Franchissement du portail : il ne faut pas que je prenne des hanches sinon ça ne passe plus.


Le travail commence aussitôt après la pause de midi : grattage à la main des anciennes couches d’anti-fouling. Le gel-coat est mis à nu.



Puis un ponçage toujours manuel permettra une bonne adhérence de la peinture.

Un nettoyage au solvant complète le process.

J’ai vraiment l’impression d’être dans un salon de massage.




Deux couches de primaire époxy sont appliquées pour prévenir l’osmose.




En gris métal, mes carènes ressemblent au fuselage d’un avion de chasse.



Pour finir, deux couches d’anti-fouling rouge devraient me garantir des carènes aussi lisses qu’une peau de bébé pendant … longtemps espère le capitaine.
Profitant de ce séjour au sec, les hélices révisées, graissées, puis peintes au silicone. Toutes les anodes sont changées.

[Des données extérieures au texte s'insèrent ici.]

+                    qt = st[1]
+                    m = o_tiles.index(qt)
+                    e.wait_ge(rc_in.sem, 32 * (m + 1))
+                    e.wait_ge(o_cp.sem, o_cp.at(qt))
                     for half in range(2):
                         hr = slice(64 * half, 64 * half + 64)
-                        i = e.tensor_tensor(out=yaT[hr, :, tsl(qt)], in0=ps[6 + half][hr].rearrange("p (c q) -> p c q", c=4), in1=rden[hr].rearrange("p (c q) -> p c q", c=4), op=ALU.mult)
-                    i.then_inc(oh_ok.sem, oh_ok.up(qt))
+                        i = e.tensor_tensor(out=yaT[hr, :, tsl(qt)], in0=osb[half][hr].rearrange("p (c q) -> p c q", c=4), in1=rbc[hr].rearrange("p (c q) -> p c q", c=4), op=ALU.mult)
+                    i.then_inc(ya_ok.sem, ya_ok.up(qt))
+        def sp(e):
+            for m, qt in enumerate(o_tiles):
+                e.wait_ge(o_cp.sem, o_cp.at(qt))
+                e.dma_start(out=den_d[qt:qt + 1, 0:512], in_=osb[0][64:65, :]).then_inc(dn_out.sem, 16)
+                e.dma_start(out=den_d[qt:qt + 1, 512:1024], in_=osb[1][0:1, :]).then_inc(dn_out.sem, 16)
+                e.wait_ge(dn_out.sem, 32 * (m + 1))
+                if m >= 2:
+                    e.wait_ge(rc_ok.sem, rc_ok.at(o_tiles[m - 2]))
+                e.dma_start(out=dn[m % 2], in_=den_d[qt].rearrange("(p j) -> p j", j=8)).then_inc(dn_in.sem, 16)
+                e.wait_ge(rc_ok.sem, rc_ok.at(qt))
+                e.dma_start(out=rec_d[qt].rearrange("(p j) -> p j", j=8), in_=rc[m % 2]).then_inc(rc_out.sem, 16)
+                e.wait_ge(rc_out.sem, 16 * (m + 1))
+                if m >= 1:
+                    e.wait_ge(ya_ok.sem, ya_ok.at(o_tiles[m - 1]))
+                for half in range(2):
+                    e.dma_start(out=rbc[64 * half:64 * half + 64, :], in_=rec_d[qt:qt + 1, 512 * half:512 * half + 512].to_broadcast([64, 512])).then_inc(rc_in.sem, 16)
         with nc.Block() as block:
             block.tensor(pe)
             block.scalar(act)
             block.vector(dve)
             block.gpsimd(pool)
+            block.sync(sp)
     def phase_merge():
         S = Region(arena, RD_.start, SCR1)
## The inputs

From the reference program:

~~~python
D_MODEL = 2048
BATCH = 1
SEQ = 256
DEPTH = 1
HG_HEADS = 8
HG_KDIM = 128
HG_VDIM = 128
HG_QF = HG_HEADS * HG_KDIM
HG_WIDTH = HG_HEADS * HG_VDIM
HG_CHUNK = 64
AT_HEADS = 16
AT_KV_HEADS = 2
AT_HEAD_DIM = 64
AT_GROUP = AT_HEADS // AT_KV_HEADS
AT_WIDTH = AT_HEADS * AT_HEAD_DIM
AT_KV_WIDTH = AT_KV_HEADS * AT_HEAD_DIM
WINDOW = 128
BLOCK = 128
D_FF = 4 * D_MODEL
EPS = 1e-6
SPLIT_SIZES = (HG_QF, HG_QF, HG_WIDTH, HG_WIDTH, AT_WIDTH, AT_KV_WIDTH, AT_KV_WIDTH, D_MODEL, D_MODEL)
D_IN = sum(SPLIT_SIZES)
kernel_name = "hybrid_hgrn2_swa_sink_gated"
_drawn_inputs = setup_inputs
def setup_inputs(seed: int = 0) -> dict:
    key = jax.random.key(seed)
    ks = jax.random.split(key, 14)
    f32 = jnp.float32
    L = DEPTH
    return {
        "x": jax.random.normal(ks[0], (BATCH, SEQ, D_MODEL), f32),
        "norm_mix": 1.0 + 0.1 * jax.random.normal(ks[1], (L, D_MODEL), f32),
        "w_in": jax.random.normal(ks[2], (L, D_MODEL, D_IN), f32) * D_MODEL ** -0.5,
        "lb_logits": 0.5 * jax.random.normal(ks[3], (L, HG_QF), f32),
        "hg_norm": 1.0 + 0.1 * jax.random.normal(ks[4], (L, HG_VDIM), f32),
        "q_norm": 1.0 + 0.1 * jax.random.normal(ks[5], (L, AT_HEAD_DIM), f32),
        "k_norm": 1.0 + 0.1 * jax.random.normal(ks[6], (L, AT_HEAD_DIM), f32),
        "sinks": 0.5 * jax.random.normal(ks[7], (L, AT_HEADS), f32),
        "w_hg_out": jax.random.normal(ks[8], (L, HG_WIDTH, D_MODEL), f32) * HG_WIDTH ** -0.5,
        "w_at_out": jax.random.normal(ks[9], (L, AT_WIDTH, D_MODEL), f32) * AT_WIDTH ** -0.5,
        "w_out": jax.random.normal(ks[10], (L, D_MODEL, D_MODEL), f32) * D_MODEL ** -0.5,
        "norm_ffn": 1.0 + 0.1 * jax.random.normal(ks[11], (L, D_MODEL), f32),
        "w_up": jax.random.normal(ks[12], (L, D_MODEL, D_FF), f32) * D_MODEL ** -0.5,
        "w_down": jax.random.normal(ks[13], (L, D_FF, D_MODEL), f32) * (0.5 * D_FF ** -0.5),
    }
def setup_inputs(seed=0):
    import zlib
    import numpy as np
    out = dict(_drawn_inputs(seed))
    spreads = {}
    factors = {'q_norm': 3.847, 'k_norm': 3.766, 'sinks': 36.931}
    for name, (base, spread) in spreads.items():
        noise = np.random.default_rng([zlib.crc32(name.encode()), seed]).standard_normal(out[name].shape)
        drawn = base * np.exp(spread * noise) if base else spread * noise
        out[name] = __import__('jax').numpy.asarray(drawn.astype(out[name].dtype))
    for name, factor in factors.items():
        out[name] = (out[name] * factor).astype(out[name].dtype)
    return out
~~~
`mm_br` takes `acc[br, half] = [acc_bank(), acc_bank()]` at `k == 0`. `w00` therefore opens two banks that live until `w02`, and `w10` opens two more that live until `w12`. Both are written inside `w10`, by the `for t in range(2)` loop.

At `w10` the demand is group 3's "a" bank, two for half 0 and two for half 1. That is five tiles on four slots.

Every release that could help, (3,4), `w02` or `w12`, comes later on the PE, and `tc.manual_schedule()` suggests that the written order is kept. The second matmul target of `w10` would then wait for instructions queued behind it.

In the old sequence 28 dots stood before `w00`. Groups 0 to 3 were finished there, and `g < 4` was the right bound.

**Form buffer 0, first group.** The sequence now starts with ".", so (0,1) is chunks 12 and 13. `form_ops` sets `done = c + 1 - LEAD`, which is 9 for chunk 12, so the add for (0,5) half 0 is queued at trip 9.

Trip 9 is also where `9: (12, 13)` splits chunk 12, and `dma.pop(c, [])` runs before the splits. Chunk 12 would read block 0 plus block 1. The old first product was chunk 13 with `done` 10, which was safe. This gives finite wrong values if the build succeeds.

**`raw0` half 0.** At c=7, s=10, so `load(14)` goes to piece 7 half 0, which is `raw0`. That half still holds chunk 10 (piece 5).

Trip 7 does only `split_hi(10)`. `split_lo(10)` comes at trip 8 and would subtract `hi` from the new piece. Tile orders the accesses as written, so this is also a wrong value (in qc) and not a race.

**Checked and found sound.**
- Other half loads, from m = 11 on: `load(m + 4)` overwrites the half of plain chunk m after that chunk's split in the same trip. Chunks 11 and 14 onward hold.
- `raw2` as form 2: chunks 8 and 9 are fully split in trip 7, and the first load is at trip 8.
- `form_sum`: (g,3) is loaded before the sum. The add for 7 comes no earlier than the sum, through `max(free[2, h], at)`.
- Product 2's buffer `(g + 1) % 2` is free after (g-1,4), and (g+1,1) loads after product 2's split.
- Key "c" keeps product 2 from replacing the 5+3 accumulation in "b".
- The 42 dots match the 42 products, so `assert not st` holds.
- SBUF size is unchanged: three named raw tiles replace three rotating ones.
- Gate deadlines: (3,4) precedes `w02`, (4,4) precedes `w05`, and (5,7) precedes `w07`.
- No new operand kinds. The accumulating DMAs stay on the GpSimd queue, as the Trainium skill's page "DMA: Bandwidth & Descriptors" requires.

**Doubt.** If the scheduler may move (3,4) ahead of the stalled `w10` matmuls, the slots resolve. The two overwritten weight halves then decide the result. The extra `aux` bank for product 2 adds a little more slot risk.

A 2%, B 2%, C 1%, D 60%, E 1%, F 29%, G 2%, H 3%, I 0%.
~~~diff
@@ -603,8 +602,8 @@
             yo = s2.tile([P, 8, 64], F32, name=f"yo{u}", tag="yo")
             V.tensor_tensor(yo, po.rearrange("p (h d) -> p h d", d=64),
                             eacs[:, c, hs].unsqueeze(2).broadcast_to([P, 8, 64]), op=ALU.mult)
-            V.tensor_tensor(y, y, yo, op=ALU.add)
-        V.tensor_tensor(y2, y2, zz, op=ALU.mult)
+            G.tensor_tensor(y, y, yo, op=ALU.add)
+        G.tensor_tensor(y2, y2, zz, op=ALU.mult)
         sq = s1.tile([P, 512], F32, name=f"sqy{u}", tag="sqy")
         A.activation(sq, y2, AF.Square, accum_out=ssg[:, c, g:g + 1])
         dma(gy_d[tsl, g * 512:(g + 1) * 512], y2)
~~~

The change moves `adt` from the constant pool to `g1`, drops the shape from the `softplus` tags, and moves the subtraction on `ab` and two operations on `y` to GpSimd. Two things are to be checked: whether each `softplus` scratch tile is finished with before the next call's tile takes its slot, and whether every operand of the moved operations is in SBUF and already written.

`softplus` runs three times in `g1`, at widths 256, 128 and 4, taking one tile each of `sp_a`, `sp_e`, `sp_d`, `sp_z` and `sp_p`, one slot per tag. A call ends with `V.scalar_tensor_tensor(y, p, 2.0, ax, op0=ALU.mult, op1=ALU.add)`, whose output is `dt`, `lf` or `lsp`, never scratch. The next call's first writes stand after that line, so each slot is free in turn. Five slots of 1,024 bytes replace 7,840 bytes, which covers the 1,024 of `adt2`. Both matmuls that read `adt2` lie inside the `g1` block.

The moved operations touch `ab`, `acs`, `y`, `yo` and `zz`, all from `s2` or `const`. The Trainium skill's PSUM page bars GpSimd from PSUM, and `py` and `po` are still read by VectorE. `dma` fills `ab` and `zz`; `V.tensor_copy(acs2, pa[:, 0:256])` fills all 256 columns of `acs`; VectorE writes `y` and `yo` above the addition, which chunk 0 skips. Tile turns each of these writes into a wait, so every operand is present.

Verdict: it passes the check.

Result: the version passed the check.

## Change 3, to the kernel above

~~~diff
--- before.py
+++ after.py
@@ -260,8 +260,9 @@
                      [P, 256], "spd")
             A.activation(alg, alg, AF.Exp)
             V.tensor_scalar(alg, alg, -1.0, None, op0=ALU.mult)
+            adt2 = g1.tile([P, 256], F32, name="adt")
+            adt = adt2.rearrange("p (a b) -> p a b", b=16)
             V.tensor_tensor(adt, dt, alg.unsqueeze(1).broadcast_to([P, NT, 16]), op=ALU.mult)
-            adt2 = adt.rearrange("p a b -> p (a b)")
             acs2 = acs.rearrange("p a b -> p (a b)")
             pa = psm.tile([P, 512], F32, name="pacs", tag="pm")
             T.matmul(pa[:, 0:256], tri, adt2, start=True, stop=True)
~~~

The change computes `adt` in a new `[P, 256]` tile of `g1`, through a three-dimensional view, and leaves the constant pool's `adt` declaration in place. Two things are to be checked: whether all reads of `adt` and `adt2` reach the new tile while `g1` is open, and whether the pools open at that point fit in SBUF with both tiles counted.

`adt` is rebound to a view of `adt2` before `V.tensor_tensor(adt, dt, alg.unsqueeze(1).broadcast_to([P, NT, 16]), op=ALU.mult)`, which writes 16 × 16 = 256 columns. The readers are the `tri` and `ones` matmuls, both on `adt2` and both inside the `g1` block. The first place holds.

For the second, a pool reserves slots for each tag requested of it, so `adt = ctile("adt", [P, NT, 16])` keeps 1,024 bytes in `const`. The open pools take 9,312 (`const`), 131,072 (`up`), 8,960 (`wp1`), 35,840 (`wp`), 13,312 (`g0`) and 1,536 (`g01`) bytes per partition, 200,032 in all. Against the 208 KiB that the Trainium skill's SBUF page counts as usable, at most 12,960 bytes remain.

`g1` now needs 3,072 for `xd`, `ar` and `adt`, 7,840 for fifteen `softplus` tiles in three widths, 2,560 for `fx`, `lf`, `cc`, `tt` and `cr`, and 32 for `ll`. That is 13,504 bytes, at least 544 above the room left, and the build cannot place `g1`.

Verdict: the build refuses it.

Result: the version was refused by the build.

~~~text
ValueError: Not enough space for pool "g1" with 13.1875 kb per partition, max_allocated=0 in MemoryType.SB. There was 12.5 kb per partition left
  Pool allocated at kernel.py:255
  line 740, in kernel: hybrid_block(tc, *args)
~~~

Les ailerons devant les hélices, qui avaient été allongés au Venezuela, retrouvent leur dimension d’origine.


Les panneaux, dit de survie, en aluminium sont changés par des panneaux en fibre de verre / époxy : plus discret et surtout insensible à la corrosion.
Mercredi 2 juin : retour à l’eau. Le tracteur me tire hors du chantier, toujours lentement mais surement.


Le capitaine doit au préalable régler la facture. 
Très douloureuse. Il avait été prévenu que le propriétaire du chantier avait tendance à gonfler les chiffres, mais là le montant est digne d’un chantier de très grand standing sur la côte d'Azur.
Dur à avaler mais il n’a pas le choix.


Je suis attendu de pieds fermes sur la plage.

Tout est prêt : aussières, masques de plongée, bateaux d’assistance.



Les peintres veillent sur mes œuvres vives pendant l’approche.




Les muscles des hommes aident parfois la machine : faut que ça passe.

J’entre tout doucement dans l’eau.
Pourtant elle n’est pas froide.

Retour au mouillage de Port Vila.

Les équipets se remplissent de pâté, de moutarde, de cassoulet et d’autres produits bien français qu’il sera ensuite difficile d’approvisionner.

A la poste, le Capitaine retire un gros colis en provenance d’Allemagne.



Yves entend un appel : normal, nous sommes le 18 juin.


C’est l'appel du large : tous les appels du 18 juin ne sont pas identiques.

Nous mettons le cap vers le nord et les autres îles de l’archipel des Vanuatu.








Au revoir Port Vila, capitale sans mendiant ni grosse limousine dans les rues.